I seriously got into gardening a few years ago, when I started volunteering at a local community garden. Although I was already growing blueberries and strawberries at home. I used to volunteer in the community gardens twice a week. I was gradually making more garden beds at home, and getting some big pots, which I filled with garden mix. This garden mix is still in those beds and pots today. I had a lot of success a few years ago when I added synthetic fertilizer. While this was good for that season in question, adding synthetic fertilizer probably hasn't been good for the years that followed. Organic fertilizer is much better for the soils microbial organisms. Synthetic does nothing for benefitting the soil in the long term. In saying that though, I still have a bag of synthetic fertilizer in the garden shed. Lately, I have been using my own compost a lot, and liquid blood and bone. There is a delicate balance that you have to make for optimizing your soils PH i.e. alkalinity and acidity. But that is an article for another day.


Crop rotation is very important for keeping bugs and diseases at bay. I discovered this personally with 2nd round potatoes. Most of the time you will find either the yield is very low or the potatoes have been eaten into. Best to leave them in for more than 3 months until the leaf has totally died away, and they have sprouted properly in the soil. Potatoes only need to be watered once a week, they are a very forgiving vegetable to grow. About a month after planting them in the soil you should add some mulch like seaweed or wood chips, this will help with the sprouting process in the soil. It is important with higher maintenance plants that you keep the maintenance up, make sure you clip away the dead leaves and add blood and bone or lime once a week (optimizing soil PH). My current potatoes will be in for another month or two. After which I will plant some seedling zucchinis, and hopefully the last of the summer season will yield some fruit.
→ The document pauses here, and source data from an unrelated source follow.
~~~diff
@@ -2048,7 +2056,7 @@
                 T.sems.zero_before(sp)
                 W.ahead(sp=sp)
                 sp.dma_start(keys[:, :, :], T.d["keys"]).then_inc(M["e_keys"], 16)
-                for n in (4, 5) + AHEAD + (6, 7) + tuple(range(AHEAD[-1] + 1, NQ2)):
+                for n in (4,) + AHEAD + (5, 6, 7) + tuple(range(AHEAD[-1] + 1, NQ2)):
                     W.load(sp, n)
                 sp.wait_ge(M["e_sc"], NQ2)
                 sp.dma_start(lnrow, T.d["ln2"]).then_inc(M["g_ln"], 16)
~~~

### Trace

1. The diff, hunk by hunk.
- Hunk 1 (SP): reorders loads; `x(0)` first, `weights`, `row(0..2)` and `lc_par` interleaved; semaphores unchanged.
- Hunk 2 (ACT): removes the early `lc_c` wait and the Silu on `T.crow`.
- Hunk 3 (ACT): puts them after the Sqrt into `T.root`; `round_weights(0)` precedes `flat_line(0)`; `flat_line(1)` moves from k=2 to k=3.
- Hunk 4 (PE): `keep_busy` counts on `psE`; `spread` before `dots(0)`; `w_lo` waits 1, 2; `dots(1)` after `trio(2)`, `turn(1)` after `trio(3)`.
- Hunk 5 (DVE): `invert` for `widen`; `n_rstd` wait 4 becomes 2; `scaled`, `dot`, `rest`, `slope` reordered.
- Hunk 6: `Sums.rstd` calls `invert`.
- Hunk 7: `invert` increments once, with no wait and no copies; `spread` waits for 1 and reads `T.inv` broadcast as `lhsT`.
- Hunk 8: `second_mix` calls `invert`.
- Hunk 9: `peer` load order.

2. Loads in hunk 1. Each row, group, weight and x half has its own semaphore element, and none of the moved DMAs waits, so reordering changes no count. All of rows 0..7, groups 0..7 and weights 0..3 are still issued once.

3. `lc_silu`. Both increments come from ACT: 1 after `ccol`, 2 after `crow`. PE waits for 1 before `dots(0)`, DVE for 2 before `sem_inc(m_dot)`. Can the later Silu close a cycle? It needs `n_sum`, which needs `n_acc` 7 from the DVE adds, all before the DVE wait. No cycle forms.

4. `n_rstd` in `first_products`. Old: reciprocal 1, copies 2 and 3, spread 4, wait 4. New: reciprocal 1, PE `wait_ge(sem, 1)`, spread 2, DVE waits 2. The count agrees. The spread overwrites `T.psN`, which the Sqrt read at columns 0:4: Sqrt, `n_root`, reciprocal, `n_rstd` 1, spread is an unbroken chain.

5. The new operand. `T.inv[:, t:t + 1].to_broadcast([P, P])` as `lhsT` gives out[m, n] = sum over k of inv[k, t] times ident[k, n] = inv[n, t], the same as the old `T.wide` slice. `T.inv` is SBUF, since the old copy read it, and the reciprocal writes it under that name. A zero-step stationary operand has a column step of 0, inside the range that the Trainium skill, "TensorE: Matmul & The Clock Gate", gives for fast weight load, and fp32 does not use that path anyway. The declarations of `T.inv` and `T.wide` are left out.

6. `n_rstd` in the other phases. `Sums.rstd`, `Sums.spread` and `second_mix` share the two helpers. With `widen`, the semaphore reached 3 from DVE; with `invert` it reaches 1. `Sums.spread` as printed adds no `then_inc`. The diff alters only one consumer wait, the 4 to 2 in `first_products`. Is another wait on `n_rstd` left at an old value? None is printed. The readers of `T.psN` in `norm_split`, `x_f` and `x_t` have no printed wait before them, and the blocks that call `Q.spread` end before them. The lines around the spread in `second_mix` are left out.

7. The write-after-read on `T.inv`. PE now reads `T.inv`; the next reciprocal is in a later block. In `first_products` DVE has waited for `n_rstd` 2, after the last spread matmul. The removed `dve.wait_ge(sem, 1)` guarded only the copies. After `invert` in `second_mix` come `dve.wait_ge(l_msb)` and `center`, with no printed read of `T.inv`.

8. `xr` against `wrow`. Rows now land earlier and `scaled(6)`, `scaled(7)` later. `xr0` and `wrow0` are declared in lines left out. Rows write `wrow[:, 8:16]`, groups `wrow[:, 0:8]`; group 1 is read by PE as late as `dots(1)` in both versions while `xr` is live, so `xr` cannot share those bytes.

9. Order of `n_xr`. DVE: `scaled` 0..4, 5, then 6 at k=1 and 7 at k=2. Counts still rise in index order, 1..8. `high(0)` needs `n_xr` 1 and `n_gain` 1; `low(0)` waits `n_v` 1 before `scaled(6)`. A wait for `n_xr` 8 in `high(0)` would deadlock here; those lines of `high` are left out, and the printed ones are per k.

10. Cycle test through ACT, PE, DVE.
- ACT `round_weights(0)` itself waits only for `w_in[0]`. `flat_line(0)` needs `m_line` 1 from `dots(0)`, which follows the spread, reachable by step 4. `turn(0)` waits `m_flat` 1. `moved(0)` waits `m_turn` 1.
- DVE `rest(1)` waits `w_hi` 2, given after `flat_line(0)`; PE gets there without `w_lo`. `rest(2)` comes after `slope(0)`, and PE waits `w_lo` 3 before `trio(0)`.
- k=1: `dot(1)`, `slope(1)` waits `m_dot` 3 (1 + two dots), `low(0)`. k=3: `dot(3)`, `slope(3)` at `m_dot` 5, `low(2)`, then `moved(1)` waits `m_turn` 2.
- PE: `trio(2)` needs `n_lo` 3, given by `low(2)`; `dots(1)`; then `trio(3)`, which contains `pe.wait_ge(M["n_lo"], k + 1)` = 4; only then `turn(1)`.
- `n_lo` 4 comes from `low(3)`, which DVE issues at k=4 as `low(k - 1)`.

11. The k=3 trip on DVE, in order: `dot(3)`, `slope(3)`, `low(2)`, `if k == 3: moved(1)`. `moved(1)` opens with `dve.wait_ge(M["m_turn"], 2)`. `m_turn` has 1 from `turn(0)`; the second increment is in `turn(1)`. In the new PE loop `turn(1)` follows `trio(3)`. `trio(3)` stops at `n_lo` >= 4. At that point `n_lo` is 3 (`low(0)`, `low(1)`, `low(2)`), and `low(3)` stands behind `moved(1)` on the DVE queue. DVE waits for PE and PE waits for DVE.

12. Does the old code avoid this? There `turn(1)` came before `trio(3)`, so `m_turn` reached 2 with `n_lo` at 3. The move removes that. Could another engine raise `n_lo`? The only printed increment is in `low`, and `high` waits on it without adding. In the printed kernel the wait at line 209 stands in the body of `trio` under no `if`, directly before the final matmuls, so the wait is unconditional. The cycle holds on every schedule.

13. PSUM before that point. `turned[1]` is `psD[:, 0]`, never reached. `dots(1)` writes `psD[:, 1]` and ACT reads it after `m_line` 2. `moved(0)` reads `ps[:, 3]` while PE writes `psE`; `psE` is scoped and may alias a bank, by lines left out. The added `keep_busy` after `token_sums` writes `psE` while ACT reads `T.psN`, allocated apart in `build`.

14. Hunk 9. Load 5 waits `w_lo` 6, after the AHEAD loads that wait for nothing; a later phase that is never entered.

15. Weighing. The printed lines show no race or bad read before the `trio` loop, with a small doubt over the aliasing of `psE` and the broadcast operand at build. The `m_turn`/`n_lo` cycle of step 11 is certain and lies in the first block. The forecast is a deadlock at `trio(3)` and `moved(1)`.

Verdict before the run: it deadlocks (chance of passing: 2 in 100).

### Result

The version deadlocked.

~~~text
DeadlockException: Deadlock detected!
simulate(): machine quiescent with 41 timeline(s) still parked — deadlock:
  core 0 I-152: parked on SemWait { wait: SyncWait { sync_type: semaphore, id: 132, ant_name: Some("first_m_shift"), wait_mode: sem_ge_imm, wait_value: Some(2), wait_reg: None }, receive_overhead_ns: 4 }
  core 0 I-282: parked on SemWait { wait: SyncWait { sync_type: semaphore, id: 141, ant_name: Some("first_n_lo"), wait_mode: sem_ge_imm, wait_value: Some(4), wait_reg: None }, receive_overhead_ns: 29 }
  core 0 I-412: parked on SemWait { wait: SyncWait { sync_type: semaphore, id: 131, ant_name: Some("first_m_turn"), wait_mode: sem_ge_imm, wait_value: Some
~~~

Gardening is always a learning process. And I still have much to learn. But it is enjoyable to be outside and working with my hands. Obviously, it is enjoyable to eat your own produce. Last summer season was not good in this respect. I blame this on not keeping up with maintenance. The PH of the soil probably got too low, and maybe I should have added some lime to raise my soils PH, i.e. increase its alkalinity. This is what I'll be doing this season, and fingers are crossed that we will be enjoying lots of our garden produce this summer.